Background: The presence of cytokeratin (CK)-positive cells in the bone marrow (BM) of breast cancer patients is an independent prognostic marker for long-term survival. While the exact nature of these cells remains under investigation, their persistence after chemotherapy is linked to decreased survival, making them a potential therapeutic target. Targeted therapy using the her2 antibody has been shown to improve survival in breast cancer patients. We studied the her2 expression in the BM of 105 patients with CK-positive cells present and compared it with results from the primary tumor.
Materials and methods: BM cytospins were stained to detect CK-positive cells. In 105 patients with detectable CK-positive cells, additional staining with her2 antibody was performed. Using an automated imaging system, the her2 slides were evaluated based on the criteria of the International Society for Cellular Therapy. RESULTS were correlated with the her2 status of the primary tumor. Furthermore, the presence of her2 mRNA was examined in a subset of 27 patients using RT-PCR.

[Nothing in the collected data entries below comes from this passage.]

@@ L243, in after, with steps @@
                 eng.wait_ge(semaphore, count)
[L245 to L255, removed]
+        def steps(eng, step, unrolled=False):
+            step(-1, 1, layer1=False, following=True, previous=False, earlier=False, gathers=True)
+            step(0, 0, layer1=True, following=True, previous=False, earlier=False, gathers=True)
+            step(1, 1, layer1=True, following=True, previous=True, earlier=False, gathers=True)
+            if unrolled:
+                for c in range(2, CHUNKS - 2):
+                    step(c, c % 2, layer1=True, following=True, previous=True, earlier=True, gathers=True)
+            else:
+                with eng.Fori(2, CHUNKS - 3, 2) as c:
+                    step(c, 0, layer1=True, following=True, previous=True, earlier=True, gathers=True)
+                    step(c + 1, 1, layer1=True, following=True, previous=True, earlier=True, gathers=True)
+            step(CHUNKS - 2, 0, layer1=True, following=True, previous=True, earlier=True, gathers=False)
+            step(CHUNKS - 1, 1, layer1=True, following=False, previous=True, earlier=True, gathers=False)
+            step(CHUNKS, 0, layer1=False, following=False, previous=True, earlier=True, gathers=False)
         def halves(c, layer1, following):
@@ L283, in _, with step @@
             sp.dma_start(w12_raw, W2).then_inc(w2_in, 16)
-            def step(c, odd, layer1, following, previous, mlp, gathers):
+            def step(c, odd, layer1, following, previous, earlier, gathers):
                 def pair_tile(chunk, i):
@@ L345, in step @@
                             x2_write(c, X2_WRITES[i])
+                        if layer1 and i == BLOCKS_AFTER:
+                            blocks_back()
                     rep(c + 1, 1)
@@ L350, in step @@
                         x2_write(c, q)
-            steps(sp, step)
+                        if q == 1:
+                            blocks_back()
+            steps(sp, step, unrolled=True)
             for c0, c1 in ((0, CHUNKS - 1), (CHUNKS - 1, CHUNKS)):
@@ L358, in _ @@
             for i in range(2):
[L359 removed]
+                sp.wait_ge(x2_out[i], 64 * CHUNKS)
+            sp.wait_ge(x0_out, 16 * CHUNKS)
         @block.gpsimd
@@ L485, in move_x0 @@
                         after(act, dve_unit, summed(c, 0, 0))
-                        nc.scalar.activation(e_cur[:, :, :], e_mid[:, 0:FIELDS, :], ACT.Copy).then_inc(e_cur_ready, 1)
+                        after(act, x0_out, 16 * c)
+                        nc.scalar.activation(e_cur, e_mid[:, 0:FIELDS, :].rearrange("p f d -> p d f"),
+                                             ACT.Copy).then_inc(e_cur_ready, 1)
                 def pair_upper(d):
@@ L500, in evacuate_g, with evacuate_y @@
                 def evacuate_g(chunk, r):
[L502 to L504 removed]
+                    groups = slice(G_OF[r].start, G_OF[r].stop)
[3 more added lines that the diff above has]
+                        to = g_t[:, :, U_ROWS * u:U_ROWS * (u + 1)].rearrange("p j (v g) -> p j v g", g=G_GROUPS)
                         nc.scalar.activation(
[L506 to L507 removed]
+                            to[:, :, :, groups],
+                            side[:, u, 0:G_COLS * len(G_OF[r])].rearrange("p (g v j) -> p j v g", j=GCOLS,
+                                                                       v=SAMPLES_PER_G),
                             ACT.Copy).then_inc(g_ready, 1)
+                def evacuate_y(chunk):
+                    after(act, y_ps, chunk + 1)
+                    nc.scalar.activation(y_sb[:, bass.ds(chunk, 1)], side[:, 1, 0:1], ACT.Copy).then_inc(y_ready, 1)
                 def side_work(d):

Results: On 22/105 (21%) cytospins with CK-positive cells, her2-positive cells could be detected. The positivity rate for RT-PCR was 15%. Her2 overexpression on the primary tumor was 26/105 (25%). Correlation with the BM status was as follows: Hercep score 0 to 1+: 79 patients, 10 with positive BM for her2 (12%). Hercep scores 2+ to 3+: 26 patients, 12 with her2-positive bone marrows (46%) (p=0.001).

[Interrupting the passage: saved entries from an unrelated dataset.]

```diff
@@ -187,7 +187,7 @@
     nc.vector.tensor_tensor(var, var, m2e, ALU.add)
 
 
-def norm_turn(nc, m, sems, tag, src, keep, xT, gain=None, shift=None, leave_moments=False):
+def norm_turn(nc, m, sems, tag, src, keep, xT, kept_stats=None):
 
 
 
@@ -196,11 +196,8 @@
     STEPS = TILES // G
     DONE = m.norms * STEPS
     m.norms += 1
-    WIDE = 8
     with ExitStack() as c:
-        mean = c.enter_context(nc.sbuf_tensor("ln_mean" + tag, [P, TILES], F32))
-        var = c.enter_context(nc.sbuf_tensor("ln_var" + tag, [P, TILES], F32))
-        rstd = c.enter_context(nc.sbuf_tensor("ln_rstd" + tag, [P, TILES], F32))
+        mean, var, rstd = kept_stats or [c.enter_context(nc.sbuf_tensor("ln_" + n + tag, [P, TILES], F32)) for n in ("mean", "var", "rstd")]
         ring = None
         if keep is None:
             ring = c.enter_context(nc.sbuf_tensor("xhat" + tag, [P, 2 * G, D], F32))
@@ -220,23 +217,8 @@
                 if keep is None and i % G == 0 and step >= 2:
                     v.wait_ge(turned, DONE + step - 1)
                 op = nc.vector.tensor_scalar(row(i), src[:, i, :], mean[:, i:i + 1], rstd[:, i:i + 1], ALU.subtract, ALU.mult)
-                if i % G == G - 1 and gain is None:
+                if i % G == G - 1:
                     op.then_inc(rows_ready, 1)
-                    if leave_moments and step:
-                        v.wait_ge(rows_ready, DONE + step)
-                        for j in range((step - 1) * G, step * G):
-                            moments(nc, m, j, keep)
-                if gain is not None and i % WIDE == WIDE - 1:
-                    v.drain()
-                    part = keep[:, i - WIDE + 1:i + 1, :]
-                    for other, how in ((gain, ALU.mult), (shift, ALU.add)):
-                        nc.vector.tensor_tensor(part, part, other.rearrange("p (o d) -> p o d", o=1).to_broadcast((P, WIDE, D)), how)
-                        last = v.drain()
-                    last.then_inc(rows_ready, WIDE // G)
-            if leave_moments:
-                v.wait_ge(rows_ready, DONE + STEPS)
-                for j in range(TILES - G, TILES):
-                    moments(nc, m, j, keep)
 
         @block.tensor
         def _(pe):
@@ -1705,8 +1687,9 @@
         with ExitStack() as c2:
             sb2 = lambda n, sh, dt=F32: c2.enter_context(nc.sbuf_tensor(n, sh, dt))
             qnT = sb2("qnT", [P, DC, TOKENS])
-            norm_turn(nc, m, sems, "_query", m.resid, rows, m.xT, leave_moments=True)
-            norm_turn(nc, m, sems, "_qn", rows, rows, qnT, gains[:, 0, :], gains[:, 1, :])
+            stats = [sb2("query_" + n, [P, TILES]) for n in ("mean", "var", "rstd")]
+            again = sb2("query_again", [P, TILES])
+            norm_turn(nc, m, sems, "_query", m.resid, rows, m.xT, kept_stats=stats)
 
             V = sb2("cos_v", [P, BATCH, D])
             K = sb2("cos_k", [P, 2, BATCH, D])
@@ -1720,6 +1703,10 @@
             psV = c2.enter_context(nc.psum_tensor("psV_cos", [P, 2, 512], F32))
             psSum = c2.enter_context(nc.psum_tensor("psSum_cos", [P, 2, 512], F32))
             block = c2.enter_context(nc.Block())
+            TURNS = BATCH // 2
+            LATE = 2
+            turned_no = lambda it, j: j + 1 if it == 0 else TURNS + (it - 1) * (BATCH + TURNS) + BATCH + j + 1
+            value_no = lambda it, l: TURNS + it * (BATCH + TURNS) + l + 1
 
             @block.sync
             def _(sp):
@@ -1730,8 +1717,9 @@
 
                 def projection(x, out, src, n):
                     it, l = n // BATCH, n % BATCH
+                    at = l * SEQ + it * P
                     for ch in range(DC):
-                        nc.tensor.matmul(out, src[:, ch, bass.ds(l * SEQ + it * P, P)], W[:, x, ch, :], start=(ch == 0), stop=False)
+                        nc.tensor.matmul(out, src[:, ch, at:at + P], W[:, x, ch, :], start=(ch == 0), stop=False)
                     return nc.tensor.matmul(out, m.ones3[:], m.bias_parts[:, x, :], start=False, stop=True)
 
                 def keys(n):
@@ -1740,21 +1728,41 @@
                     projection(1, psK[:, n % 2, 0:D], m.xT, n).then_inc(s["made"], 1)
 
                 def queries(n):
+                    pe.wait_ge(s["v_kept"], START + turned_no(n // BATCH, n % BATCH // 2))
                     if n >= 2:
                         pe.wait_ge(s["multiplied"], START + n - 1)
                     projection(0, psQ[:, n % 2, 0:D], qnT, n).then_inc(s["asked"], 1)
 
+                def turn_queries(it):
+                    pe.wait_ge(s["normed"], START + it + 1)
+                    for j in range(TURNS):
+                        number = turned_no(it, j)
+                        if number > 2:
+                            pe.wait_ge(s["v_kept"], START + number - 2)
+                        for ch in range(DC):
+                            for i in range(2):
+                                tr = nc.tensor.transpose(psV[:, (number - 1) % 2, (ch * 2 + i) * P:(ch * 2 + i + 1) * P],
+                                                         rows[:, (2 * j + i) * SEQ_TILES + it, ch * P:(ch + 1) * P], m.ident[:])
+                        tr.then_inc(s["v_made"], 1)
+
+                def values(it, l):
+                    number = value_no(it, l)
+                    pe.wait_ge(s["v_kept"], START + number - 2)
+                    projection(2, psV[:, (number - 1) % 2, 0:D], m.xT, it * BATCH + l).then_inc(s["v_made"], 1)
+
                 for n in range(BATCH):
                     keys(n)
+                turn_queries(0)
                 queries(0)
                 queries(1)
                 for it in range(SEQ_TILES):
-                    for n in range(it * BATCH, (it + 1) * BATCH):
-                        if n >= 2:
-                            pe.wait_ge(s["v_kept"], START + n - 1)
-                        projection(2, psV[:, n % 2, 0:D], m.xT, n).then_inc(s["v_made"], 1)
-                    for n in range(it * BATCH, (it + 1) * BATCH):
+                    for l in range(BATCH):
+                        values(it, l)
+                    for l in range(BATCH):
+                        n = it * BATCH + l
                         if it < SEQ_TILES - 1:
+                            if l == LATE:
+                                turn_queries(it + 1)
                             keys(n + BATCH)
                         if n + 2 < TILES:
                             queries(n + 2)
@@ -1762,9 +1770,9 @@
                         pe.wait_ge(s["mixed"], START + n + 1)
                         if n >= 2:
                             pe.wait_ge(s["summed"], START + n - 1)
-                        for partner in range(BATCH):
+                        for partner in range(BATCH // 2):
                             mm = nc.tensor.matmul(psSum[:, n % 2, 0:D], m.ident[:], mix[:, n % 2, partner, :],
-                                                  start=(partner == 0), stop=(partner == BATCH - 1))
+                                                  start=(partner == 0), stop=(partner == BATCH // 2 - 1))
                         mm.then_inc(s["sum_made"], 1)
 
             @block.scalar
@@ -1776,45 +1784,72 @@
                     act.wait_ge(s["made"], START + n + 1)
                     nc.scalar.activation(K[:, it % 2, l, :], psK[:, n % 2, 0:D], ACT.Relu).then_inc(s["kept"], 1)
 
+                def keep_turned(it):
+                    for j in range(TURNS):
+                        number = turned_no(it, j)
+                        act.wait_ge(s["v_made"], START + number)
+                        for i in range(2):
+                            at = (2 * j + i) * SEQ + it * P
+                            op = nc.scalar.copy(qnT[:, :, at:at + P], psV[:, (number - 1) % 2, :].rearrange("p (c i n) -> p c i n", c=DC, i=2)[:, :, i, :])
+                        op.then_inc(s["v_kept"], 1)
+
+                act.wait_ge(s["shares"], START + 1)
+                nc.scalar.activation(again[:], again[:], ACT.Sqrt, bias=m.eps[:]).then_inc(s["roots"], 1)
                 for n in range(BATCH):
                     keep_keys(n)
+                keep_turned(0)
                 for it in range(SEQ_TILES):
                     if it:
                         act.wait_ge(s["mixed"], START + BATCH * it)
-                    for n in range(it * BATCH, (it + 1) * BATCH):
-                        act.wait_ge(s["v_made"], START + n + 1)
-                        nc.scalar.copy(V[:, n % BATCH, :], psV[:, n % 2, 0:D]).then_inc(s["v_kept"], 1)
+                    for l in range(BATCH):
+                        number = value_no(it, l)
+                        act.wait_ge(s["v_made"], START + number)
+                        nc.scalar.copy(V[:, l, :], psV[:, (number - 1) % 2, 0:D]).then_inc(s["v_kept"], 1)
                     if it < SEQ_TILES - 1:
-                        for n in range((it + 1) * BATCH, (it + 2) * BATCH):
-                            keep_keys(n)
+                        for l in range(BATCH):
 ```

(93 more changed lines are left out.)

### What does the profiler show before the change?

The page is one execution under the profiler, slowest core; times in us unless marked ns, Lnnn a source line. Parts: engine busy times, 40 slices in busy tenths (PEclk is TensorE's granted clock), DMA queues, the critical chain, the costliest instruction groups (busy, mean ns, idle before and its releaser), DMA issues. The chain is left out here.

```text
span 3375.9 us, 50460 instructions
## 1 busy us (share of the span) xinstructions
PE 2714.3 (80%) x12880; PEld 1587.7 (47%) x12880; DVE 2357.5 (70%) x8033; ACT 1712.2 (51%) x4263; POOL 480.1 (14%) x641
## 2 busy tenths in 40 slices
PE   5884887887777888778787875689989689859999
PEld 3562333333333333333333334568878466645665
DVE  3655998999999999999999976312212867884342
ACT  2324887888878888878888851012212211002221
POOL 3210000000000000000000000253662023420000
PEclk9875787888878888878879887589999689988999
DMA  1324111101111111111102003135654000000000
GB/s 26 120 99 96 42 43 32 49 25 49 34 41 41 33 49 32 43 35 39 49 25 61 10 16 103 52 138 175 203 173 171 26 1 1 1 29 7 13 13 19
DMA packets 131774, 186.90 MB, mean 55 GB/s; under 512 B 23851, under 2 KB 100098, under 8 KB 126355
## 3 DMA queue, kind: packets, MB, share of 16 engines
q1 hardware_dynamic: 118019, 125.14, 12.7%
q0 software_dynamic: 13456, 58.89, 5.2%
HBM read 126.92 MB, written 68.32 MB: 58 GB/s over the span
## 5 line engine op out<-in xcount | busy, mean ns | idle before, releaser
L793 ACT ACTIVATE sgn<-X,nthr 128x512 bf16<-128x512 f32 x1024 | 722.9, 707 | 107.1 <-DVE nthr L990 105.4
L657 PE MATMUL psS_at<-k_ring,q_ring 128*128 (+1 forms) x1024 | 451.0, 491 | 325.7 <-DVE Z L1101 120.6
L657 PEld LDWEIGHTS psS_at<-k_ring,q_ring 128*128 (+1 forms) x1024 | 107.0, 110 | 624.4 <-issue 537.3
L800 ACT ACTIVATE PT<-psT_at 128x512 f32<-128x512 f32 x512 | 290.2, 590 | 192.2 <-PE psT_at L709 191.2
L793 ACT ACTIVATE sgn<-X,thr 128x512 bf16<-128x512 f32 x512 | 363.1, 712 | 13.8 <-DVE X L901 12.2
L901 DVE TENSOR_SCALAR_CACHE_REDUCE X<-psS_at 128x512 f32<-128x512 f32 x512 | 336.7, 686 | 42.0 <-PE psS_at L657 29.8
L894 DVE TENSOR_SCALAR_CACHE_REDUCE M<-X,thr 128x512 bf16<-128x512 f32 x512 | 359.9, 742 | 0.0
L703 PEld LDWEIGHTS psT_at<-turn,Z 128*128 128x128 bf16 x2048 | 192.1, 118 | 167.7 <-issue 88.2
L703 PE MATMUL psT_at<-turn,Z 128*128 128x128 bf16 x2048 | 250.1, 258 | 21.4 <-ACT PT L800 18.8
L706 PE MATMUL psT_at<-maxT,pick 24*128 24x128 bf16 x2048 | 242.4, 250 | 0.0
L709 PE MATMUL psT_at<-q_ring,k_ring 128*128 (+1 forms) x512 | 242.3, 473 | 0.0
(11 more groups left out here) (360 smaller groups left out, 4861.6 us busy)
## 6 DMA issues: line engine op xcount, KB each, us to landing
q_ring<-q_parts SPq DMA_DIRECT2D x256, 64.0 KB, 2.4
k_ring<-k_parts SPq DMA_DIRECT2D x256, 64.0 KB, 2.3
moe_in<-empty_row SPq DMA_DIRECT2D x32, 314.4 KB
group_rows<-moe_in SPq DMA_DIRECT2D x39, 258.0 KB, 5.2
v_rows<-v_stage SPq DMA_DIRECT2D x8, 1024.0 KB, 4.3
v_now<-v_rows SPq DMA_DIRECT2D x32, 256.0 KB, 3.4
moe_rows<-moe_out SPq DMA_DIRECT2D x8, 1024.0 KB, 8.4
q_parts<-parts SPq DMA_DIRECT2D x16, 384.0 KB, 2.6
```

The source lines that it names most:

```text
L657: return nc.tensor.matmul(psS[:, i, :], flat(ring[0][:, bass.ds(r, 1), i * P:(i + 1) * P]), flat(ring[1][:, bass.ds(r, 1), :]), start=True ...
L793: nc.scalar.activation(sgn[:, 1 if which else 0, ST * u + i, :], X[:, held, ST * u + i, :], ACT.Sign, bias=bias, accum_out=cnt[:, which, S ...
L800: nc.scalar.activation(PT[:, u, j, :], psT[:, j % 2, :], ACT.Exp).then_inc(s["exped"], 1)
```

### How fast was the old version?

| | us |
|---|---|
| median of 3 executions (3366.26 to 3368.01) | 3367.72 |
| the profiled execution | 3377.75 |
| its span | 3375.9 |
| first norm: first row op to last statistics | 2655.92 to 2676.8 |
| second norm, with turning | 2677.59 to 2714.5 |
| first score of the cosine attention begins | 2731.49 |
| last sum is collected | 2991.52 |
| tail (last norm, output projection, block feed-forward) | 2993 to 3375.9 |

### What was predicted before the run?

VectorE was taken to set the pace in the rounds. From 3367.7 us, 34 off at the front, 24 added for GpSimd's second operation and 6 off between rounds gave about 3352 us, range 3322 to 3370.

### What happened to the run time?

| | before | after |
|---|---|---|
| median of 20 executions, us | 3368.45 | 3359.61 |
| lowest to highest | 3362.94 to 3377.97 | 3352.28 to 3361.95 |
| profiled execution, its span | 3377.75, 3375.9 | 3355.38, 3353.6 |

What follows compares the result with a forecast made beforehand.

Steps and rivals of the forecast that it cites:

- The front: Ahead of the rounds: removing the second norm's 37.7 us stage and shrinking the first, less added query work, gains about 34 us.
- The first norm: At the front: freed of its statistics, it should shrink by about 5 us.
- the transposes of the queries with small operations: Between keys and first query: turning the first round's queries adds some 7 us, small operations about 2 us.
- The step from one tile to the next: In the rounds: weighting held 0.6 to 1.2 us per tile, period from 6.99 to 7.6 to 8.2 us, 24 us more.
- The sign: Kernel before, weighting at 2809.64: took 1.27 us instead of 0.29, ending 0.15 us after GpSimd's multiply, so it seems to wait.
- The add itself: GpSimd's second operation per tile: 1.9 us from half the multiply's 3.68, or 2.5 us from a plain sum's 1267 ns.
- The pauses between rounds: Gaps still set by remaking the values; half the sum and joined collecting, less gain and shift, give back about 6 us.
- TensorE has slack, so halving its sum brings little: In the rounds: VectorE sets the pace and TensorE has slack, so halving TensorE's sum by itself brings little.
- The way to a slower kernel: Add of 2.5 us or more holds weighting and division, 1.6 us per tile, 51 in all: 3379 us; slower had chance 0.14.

Conclusion: Her2-positive cells were detected in the BM of 15-21% of patients who were also CK-positive using immunocytochemistry and RT-PCR. Correlation exists between the presence of her2 on the primary tumor, the hercep score and the presence of her2- positive cells in the BM both with RT-PCR and immunocytochemistry. Despite this correlation, in 12.6% of patients with a her2-negative primary tumor, her2-positive cells could be detected in the BM.